I believe that sitecake has an identity crisis. Not sure if it is for developers or for end users. An answer I got early on here was when I asked about locating sitecake above public_html, and the backups and temp folders in individual sites. I believe it was @predragleka who said they wanted to keep it simple for people who weren’t so tech savvy. That makes it seem like an app for the end user.

On the other hand, you have to edit config files via ftp programs, making it seem like an app for developers. Since I am a developer, I have my prejudices which way it should go, but as the Bible says (a bit paraphrased) “A developer cannot serve two masters.”

As a sidebar, and certainly none of my business, I am sorry to see sitecake to be on codecanyon, unless it is making them money hand over fist. In my experience, that site downgrades the seriousness of an app, as there are many flaky and abandoned sites out there. I used to purchase many scripts from there, and am still using one.

@dagwood

You said it perfectly, “For me at least, and I think you as well is that sitecake stands alone as a way to incorporate client editing into a page we design, easily and efficiently. Using that as the comparison, sitecake is at the top of the list.”

That’s exactly how I feel.

To answer the question of who is Sitecake for, I believe it should be marketed exclusively as a designer/dev tool. It’s just too technical for the average person to integrate into an HTML site.

Selling it to end users would just create a lot of support tickets/cases that the devs don’t really have the time to deal with.

Maybe that is exactly the problem. Is Sitecake being marketing to end users? If so, I believe that’s a mistake. That might also explain the price points. I’m sure an end user would find $99 and $199 expensive whereas a designer/dev would find it extremely reasonable.

However, yes, Sitecake should be kept simple because the person using it will be the end user. All the designers/devs is doing is integrating it into the site.

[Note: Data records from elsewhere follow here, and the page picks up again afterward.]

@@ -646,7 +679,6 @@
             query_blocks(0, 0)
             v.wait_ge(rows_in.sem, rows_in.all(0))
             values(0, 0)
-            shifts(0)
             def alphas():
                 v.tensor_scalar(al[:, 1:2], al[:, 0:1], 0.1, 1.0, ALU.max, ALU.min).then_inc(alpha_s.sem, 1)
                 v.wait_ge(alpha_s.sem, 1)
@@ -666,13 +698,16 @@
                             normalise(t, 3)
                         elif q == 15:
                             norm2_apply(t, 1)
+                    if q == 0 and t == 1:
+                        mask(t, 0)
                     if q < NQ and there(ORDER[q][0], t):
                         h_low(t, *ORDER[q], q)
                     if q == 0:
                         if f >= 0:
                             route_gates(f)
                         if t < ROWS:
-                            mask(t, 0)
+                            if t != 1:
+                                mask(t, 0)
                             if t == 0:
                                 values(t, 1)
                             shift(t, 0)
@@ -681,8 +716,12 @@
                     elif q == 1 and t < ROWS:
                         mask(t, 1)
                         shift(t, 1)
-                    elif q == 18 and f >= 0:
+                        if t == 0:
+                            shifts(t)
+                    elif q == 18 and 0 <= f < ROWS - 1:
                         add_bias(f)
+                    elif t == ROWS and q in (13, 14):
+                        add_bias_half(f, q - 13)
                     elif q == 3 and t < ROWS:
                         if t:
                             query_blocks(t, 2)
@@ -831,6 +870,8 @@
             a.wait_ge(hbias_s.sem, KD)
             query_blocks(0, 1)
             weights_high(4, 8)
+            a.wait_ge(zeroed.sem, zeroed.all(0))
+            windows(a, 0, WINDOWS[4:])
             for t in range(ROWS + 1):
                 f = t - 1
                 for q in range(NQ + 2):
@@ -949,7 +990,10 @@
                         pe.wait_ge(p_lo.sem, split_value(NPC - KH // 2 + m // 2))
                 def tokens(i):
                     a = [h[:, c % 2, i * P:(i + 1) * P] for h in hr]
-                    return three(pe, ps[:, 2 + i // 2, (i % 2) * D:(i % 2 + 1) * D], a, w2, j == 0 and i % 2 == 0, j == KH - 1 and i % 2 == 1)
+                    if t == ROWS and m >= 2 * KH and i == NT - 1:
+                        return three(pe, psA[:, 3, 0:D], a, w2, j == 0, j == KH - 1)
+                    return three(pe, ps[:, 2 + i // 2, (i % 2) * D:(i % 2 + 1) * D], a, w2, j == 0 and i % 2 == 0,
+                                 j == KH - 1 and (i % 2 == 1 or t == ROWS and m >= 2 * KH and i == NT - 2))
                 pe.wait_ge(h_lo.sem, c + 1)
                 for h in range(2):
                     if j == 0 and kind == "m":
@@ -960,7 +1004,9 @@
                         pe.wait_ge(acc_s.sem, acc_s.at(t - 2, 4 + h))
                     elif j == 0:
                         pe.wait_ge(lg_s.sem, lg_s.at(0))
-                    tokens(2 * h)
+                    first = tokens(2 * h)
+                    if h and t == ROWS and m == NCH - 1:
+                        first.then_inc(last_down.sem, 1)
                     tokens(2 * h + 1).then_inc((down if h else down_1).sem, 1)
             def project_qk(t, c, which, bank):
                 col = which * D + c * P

As far as codecanyon is concerned, I haven’t purchased anything from there in many, many years so I can’t really comment on it. Maybe that, itself, says it all. LOL.

@predragleka @Nik

Any thoughts on our discussion?

Dale

Hi guys, sorry for late response. Lots of good proposals and observations here.

First, you are right that this is basically a side job. Don’t get me wrong here, when I say side job I don’t mean less important. We take everything we do seriusly, and sitecake is after all our first born :), but we can’t live out of Sitecake sale and that’s why some things are progessing slow. The lack of funds is also the reason why there’s almost no marketing except few promotion sales and campaigns on few different services (codecanyon among others).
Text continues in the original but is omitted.